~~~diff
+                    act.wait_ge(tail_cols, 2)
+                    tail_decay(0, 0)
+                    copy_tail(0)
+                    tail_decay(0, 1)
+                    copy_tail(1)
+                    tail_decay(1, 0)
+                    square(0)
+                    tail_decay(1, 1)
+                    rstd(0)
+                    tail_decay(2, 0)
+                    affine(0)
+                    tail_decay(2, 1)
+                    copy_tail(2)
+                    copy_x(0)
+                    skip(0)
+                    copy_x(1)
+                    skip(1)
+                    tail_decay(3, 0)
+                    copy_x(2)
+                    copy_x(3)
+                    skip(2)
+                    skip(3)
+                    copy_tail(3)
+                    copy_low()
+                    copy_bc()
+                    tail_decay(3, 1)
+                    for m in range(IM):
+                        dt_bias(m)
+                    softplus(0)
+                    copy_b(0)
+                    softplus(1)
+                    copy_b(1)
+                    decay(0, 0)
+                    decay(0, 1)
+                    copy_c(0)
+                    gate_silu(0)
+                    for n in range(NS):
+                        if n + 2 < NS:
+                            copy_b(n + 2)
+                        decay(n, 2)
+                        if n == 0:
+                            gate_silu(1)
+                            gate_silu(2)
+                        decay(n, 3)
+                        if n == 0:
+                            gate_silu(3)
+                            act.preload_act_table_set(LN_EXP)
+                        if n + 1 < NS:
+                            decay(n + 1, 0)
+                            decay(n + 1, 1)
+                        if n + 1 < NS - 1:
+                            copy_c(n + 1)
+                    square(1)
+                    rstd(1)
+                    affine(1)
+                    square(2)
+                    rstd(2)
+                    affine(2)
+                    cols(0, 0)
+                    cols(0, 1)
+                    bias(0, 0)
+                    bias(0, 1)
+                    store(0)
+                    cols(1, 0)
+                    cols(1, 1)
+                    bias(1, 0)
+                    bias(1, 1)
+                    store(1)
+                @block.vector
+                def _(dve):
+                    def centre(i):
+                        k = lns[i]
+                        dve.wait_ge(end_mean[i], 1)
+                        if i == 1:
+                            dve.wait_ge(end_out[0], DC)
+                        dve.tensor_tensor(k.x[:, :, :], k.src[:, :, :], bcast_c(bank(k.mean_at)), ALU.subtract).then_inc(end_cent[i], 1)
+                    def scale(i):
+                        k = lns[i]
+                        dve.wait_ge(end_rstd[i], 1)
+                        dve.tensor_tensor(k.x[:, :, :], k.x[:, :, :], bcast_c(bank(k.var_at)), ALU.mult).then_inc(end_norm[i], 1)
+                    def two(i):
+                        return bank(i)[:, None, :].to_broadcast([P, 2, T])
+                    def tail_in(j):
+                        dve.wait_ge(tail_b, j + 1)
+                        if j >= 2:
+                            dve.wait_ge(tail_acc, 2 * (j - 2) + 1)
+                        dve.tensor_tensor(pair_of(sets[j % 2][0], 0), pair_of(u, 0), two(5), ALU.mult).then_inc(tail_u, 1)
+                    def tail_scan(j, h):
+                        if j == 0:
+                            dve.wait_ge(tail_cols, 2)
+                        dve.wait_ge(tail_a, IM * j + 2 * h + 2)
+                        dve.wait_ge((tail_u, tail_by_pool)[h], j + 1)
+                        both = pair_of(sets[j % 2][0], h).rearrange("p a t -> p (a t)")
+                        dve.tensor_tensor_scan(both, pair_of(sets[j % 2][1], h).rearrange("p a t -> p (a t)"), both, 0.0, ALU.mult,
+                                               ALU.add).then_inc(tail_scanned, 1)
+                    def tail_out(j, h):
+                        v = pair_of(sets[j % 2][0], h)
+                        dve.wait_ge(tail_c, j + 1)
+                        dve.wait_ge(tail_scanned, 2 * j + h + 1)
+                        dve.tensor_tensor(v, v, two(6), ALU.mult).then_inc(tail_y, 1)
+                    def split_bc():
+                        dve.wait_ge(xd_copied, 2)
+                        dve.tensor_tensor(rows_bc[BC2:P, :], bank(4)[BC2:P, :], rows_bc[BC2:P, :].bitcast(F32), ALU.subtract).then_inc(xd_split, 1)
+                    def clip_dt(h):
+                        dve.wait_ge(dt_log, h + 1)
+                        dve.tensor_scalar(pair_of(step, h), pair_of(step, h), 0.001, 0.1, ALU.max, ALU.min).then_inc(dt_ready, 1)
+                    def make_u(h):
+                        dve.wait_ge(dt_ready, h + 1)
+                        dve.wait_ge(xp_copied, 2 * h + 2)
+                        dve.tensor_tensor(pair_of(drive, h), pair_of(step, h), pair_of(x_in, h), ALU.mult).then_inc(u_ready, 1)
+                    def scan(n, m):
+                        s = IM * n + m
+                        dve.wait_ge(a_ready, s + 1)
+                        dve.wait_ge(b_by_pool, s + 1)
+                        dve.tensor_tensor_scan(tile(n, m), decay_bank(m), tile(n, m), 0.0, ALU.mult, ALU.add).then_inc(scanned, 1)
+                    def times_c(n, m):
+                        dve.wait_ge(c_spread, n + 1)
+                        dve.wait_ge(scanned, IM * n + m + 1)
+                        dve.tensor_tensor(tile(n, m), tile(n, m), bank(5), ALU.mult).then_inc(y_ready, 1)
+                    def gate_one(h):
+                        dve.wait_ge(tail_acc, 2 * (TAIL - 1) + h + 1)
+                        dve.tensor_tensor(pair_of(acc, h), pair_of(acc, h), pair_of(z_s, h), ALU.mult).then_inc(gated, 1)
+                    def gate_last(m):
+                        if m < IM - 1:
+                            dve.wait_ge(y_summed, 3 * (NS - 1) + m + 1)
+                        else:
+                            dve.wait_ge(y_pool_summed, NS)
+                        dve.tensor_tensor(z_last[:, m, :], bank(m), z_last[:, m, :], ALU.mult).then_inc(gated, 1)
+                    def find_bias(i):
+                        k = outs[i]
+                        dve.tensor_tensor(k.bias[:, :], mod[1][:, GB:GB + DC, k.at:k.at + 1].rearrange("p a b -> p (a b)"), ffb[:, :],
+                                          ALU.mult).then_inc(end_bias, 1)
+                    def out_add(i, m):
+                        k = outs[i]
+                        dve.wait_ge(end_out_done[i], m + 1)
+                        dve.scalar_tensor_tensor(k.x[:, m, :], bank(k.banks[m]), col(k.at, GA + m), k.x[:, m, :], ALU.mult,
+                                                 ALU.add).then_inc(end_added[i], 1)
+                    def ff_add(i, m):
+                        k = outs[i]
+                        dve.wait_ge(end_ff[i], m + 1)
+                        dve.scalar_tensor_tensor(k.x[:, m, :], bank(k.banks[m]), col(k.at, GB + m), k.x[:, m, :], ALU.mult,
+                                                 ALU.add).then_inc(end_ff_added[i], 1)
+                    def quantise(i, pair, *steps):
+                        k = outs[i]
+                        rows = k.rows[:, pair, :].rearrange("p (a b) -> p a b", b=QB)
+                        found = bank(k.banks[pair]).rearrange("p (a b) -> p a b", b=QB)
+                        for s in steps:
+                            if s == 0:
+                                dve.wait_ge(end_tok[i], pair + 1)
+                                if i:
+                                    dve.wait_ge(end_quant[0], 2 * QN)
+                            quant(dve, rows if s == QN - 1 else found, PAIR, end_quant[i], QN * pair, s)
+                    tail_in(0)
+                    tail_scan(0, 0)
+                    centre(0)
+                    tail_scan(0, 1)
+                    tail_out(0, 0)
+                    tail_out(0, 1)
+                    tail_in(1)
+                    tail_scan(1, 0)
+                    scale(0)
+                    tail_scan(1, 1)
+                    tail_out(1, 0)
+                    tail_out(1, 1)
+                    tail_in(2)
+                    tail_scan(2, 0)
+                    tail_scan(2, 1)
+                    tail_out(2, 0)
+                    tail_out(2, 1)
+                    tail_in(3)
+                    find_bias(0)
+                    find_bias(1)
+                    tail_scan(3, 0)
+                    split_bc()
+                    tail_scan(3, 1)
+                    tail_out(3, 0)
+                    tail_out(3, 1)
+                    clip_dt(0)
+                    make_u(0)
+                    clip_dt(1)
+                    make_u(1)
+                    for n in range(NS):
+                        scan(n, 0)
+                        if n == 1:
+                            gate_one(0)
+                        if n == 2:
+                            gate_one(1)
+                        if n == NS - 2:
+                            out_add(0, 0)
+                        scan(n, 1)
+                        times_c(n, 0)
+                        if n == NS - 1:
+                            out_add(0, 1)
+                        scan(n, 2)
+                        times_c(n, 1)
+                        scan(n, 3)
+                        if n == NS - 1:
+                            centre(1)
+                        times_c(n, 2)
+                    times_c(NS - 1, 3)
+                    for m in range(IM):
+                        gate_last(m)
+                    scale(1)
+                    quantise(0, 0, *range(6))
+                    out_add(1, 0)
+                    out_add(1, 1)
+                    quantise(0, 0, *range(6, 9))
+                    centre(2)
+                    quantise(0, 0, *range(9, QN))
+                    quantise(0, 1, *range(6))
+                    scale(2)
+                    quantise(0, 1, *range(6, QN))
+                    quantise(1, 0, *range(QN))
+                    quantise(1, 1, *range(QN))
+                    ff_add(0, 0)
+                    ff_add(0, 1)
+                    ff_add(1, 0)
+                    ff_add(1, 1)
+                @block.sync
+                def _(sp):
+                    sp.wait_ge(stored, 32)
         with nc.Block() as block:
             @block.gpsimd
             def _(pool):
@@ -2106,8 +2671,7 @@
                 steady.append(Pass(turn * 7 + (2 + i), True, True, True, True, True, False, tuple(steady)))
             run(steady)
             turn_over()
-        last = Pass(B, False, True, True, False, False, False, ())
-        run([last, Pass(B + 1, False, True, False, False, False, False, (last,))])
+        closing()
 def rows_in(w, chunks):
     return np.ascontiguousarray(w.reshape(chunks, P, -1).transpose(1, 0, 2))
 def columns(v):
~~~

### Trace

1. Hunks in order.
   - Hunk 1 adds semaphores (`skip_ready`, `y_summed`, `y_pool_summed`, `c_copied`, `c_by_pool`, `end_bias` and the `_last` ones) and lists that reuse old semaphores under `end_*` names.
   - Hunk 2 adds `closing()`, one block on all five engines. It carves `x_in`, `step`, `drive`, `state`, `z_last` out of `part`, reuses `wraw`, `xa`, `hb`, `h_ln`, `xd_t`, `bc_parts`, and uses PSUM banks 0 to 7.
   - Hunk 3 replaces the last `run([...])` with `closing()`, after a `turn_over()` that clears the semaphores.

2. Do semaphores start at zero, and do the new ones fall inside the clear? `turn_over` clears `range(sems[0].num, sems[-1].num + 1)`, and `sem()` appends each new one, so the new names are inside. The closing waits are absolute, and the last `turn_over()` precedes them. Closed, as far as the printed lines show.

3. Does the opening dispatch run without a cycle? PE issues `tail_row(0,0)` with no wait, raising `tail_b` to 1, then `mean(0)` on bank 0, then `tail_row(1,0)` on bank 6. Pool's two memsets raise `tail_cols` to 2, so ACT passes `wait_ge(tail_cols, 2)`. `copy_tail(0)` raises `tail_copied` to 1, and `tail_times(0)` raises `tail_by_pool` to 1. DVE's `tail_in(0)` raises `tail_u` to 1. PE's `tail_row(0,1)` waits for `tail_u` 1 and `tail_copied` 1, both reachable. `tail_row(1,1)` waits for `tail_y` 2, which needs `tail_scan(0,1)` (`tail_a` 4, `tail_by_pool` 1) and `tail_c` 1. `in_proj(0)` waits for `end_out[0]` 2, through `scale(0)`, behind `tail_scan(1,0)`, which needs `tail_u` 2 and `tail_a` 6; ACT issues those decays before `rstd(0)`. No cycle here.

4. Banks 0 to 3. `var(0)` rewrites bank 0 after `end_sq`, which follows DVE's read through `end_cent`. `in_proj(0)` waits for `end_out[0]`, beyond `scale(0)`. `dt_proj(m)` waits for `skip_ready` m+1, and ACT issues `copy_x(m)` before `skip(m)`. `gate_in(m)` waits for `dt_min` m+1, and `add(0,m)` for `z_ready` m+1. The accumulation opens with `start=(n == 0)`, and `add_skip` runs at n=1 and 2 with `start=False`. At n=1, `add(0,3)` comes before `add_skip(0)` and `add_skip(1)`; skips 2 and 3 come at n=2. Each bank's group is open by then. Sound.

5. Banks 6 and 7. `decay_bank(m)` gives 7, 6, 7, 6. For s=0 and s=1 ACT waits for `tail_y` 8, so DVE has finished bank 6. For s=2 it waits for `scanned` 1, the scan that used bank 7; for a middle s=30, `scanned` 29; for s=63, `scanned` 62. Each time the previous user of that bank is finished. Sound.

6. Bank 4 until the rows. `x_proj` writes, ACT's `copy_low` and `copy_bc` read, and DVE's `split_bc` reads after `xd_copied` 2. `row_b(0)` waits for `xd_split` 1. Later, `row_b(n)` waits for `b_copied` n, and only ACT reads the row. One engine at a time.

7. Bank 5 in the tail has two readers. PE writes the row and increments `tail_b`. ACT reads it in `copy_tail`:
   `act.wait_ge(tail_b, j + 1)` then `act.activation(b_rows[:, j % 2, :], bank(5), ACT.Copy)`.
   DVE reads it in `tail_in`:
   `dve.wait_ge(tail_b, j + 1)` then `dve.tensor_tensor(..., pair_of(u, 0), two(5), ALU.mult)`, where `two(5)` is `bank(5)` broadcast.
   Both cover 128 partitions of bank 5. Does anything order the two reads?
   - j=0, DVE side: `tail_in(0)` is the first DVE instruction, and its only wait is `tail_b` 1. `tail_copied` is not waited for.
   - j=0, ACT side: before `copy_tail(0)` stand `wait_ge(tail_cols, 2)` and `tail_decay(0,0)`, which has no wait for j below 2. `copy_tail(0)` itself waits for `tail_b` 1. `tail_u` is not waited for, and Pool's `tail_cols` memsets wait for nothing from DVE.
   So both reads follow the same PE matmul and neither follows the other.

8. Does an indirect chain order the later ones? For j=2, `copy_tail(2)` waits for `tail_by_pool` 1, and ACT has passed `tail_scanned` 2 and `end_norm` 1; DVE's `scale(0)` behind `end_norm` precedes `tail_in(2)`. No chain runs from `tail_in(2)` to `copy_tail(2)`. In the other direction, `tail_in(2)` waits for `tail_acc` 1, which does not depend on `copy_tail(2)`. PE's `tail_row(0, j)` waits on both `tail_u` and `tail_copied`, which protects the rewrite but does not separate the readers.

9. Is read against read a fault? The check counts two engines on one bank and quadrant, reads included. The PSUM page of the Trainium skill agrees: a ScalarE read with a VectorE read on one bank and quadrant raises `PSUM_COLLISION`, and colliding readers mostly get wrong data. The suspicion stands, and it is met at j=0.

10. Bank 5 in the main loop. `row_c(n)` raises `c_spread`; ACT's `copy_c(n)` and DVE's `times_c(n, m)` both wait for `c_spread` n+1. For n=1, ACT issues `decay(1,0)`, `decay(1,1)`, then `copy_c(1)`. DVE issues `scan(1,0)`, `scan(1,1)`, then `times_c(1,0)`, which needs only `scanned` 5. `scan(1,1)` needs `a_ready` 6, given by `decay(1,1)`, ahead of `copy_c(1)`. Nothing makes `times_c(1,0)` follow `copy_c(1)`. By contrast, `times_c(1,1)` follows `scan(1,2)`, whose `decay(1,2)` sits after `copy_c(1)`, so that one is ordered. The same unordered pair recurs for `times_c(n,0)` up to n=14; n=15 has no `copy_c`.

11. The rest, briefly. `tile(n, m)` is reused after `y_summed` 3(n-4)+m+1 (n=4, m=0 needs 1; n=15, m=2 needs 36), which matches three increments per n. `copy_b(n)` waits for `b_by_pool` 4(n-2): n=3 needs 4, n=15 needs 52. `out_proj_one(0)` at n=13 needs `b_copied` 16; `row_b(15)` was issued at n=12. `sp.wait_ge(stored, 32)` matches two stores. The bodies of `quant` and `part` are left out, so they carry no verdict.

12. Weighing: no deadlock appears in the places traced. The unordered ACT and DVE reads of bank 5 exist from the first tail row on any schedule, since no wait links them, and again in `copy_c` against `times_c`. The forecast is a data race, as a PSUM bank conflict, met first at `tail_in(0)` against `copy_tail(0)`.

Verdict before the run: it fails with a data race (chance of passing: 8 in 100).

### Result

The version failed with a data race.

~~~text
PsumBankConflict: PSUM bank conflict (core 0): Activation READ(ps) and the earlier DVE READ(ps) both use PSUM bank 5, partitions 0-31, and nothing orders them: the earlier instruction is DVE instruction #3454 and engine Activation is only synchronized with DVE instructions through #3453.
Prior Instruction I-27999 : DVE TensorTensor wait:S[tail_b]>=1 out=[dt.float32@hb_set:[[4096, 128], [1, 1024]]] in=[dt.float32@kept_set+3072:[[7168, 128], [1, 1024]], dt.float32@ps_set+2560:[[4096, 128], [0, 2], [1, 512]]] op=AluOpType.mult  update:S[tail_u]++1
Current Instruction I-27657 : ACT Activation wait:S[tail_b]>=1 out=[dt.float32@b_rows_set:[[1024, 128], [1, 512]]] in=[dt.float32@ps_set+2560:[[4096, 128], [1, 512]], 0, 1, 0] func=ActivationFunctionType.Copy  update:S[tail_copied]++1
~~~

----

Pick out all lines from the data above in which the word "partitions" appears.

_Task answer_
   Both cover 128 partitions of bank 5. Does anything order the two reads?
PsumBankConflict: PSUM bank conflict (core 0): Activation READ(ps) and the earlier DVE READ(ps) both use PSUM bank 5, partitions 0-31, and nothing orders them: the earlier instruction is DVE instruction #3454 and engine Activation is only synchronized with DVE instructions through #3453.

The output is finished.